__ACTION ITEM__:
Copy the result of filtering the entries below for lines that include the string "every".

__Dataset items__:
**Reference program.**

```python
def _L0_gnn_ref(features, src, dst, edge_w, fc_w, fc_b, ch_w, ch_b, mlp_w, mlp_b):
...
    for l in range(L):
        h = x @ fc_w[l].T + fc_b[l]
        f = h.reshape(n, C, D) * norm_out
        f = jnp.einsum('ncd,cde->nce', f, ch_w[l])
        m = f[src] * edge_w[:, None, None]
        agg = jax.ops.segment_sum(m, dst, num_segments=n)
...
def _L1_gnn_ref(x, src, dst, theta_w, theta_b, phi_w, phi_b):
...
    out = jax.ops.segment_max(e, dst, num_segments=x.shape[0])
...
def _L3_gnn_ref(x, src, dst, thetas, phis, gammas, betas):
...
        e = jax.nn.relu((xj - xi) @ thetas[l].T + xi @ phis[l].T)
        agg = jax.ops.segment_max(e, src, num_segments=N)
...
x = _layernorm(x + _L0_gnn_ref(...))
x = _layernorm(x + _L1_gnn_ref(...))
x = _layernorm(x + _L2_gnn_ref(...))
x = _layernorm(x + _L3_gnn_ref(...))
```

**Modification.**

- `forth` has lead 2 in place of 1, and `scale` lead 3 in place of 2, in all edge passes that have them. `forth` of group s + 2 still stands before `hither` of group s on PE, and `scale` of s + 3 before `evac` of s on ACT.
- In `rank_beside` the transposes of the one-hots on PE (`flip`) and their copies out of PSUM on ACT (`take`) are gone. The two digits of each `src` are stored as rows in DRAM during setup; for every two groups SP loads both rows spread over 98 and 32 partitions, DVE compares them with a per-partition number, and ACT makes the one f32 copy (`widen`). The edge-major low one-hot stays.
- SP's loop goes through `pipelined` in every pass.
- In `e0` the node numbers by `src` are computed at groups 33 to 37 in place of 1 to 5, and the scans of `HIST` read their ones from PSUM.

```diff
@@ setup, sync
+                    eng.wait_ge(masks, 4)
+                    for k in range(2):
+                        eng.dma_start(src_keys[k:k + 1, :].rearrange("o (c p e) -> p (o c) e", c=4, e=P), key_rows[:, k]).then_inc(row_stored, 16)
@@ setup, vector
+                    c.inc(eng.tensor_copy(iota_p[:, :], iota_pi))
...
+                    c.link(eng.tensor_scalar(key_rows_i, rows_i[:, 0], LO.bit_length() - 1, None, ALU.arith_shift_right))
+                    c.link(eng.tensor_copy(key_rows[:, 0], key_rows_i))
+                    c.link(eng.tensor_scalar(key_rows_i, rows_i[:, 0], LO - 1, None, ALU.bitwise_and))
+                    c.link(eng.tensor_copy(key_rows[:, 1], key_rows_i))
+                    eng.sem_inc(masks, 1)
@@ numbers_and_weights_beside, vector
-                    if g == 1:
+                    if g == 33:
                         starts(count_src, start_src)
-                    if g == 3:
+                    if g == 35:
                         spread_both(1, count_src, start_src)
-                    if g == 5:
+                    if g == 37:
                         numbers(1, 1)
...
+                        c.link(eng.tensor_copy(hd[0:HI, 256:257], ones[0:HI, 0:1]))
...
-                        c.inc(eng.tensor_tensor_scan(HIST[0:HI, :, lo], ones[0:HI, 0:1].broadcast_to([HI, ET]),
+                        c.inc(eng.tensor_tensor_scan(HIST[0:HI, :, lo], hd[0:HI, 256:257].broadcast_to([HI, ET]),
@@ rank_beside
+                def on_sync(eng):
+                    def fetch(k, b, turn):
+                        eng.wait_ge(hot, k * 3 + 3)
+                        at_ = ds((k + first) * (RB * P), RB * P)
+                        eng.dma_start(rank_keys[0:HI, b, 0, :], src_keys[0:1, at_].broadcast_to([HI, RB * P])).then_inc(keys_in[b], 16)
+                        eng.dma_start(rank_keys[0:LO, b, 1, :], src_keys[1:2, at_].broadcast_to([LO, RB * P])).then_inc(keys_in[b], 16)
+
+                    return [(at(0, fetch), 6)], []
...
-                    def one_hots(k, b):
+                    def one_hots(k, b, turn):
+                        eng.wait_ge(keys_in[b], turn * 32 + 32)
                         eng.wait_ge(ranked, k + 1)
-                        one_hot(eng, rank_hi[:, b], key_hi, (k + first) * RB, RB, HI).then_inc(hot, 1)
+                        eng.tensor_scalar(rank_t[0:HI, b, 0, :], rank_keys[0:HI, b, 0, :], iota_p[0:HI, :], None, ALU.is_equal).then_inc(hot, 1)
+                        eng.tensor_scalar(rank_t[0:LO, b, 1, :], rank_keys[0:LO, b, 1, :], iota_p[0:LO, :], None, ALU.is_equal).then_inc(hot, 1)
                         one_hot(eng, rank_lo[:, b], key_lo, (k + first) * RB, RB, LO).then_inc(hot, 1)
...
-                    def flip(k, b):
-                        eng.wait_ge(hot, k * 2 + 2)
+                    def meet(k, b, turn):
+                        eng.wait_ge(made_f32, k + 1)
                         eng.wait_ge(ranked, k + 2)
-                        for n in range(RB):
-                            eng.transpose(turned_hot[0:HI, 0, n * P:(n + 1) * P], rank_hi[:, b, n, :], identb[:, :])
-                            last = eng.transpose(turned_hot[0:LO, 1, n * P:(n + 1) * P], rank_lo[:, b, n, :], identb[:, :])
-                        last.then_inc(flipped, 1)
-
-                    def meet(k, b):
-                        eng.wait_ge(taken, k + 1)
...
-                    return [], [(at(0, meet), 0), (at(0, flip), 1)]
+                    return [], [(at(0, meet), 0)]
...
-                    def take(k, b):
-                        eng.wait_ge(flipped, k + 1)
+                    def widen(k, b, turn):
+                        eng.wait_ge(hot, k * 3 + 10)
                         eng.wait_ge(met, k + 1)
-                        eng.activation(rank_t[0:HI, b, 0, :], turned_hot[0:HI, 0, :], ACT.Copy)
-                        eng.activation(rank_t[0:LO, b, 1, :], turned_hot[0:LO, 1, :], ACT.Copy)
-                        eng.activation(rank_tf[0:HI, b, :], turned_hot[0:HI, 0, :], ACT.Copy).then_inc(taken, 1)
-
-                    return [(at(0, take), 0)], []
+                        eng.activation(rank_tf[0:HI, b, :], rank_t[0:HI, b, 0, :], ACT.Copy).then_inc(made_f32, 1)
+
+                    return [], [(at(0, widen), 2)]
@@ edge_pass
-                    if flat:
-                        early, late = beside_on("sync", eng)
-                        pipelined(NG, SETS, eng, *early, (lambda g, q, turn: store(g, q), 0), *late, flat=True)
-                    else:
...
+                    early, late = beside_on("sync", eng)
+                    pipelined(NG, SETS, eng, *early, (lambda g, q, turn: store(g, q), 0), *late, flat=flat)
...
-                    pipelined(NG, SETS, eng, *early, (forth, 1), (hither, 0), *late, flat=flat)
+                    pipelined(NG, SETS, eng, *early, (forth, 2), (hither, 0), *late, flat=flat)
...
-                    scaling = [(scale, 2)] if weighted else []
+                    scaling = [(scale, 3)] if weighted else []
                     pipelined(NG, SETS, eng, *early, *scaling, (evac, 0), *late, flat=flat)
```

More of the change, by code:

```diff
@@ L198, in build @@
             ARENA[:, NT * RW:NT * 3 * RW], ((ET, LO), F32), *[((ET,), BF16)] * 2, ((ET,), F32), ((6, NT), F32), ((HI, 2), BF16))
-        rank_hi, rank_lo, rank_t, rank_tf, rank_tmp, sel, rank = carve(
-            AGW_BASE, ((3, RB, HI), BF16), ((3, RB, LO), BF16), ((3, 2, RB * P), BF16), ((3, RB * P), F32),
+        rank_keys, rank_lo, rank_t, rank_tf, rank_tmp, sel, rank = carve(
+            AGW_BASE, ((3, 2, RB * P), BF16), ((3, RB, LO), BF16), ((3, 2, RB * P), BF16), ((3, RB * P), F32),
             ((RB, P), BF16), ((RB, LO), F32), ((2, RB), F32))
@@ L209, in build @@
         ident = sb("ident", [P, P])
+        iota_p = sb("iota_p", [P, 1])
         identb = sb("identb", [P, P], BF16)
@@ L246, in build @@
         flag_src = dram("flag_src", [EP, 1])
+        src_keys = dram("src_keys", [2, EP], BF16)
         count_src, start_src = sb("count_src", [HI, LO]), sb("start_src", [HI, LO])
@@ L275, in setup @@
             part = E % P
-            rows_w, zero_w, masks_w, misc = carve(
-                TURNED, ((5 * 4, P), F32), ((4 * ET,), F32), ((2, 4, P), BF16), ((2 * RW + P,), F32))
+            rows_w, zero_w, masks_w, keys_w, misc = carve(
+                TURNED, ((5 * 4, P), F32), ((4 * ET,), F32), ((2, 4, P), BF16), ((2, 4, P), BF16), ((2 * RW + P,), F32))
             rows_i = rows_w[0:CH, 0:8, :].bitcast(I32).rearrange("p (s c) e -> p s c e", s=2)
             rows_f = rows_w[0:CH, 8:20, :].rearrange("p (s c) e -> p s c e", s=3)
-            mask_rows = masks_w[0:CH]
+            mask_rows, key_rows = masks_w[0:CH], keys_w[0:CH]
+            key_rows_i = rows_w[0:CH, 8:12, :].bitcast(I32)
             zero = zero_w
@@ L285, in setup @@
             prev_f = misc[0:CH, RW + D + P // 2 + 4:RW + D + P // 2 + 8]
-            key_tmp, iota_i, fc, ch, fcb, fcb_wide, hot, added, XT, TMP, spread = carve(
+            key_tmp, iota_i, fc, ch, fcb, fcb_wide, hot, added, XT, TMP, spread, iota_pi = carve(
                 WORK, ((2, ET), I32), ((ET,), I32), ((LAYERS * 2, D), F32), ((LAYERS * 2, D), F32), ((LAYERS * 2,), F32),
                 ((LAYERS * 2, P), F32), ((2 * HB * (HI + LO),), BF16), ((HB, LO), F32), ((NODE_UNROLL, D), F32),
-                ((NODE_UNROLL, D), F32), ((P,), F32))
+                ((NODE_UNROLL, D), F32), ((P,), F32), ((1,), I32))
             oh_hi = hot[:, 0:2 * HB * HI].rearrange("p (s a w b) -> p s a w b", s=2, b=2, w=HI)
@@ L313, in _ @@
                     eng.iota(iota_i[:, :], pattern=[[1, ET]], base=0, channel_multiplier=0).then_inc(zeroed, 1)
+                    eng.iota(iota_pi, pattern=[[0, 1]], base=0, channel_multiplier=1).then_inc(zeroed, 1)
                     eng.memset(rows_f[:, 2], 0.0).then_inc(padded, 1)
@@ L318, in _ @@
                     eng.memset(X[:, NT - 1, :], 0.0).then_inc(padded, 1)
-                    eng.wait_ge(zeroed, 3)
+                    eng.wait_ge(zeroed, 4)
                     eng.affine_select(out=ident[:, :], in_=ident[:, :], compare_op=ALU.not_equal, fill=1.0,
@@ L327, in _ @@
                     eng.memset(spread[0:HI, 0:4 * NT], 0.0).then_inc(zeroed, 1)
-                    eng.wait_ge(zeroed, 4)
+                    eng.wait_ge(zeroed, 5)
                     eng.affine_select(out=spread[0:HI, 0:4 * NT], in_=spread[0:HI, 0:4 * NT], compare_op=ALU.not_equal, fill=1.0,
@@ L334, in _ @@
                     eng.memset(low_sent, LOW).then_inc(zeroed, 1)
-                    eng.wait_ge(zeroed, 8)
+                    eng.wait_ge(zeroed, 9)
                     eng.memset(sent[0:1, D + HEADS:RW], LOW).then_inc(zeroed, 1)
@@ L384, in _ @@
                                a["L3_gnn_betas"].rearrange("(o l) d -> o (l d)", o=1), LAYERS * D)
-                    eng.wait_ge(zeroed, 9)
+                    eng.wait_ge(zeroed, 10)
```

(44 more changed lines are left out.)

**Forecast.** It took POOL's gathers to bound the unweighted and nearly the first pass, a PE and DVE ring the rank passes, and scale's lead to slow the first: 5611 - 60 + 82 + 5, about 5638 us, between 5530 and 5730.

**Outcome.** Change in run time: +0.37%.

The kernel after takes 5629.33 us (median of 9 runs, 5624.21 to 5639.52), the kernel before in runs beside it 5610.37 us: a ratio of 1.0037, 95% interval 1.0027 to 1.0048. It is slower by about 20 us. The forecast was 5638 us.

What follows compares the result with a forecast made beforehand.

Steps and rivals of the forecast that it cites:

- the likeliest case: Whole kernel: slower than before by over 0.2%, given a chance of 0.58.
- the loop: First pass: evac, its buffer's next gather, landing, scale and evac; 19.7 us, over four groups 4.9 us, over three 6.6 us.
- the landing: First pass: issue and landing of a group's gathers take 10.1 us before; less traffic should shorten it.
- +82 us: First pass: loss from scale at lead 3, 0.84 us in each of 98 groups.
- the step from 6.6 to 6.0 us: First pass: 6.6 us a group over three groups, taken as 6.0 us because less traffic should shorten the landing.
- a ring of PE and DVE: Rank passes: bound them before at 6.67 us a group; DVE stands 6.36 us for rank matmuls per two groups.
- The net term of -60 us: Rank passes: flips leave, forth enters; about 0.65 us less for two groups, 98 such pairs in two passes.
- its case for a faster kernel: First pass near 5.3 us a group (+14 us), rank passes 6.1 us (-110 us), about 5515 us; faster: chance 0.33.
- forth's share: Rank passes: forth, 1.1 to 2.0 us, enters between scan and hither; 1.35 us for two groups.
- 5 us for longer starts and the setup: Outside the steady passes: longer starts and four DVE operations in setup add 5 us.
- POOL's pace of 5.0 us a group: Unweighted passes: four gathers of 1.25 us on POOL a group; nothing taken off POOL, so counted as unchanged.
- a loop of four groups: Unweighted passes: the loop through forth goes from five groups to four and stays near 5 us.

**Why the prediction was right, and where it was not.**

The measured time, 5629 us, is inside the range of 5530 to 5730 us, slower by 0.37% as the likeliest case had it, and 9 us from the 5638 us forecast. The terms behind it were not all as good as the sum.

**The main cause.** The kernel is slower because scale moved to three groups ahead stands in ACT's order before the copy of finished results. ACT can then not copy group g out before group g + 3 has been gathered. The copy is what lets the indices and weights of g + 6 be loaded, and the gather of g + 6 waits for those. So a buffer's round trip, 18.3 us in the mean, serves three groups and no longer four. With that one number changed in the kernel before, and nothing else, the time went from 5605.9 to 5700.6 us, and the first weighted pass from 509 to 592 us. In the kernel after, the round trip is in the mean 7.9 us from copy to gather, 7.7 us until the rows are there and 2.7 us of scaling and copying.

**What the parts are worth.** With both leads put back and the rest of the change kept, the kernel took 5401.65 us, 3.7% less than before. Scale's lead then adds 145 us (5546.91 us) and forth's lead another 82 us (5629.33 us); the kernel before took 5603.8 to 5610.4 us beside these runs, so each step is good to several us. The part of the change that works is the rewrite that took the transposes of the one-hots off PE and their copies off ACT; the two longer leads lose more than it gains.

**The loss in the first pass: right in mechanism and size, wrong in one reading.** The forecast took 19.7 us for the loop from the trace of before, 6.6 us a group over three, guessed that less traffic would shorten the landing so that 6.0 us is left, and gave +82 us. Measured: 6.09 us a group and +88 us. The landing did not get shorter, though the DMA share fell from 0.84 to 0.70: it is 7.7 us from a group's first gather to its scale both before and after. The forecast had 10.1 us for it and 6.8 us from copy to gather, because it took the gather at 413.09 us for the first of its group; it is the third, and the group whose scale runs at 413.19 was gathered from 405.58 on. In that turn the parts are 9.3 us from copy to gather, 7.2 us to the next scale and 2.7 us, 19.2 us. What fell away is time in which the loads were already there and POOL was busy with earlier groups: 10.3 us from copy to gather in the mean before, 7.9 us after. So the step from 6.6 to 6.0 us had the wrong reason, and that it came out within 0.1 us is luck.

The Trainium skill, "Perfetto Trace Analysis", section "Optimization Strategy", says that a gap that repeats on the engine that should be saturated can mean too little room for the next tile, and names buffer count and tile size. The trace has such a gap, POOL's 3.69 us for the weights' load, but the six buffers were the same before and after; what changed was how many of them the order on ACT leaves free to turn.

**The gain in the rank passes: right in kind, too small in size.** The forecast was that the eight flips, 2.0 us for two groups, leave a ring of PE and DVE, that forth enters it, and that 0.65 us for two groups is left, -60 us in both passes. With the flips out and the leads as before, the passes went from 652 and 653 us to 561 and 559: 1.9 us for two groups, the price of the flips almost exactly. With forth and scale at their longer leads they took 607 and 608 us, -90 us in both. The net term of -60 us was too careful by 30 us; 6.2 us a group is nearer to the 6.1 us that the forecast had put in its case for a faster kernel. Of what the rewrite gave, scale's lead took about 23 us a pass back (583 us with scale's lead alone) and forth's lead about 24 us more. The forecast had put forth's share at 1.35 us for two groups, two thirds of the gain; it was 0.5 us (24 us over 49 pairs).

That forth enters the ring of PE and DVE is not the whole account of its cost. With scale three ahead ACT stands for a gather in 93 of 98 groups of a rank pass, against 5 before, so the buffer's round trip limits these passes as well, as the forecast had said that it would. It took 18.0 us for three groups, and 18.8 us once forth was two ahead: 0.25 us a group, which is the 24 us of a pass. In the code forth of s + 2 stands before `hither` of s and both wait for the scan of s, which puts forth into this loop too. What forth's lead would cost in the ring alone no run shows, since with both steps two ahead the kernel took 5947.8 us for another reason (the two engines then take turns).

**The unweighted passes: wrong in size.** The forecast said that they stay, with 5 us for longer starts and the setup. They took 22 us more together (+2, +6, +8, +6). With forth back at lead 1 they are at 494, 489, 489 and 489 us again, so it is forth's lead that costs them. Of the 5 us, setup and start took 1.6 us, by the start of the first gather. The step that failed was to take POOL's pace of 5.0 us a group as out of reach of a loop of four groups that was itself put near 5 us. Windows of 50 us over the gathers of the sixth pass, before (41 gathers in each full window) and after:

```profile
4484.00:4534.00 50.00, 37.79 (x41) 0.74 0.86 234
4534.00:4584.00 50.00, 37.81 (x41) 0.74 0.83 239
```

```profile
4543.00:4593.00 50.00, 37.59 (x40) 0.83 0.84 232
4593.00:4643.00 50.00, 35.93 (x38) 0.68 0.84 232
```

__TASK ANSWER__:
- In `rank_beside` the transposes of the one-hots on PE (`flip`) and their copies out of PSUM on ACT (`take`) are gone. The two digits of each `src` are stored as rows in DRAM during setup; for every two groups SP loads both rows spread over 98 and 32 partitions, DVE compares them with a per-partition number, and ACT makes the one f32 copy (`widen`). The edge-major low one-hot stays.
- SP's loop goes through `pipelined` in every pass.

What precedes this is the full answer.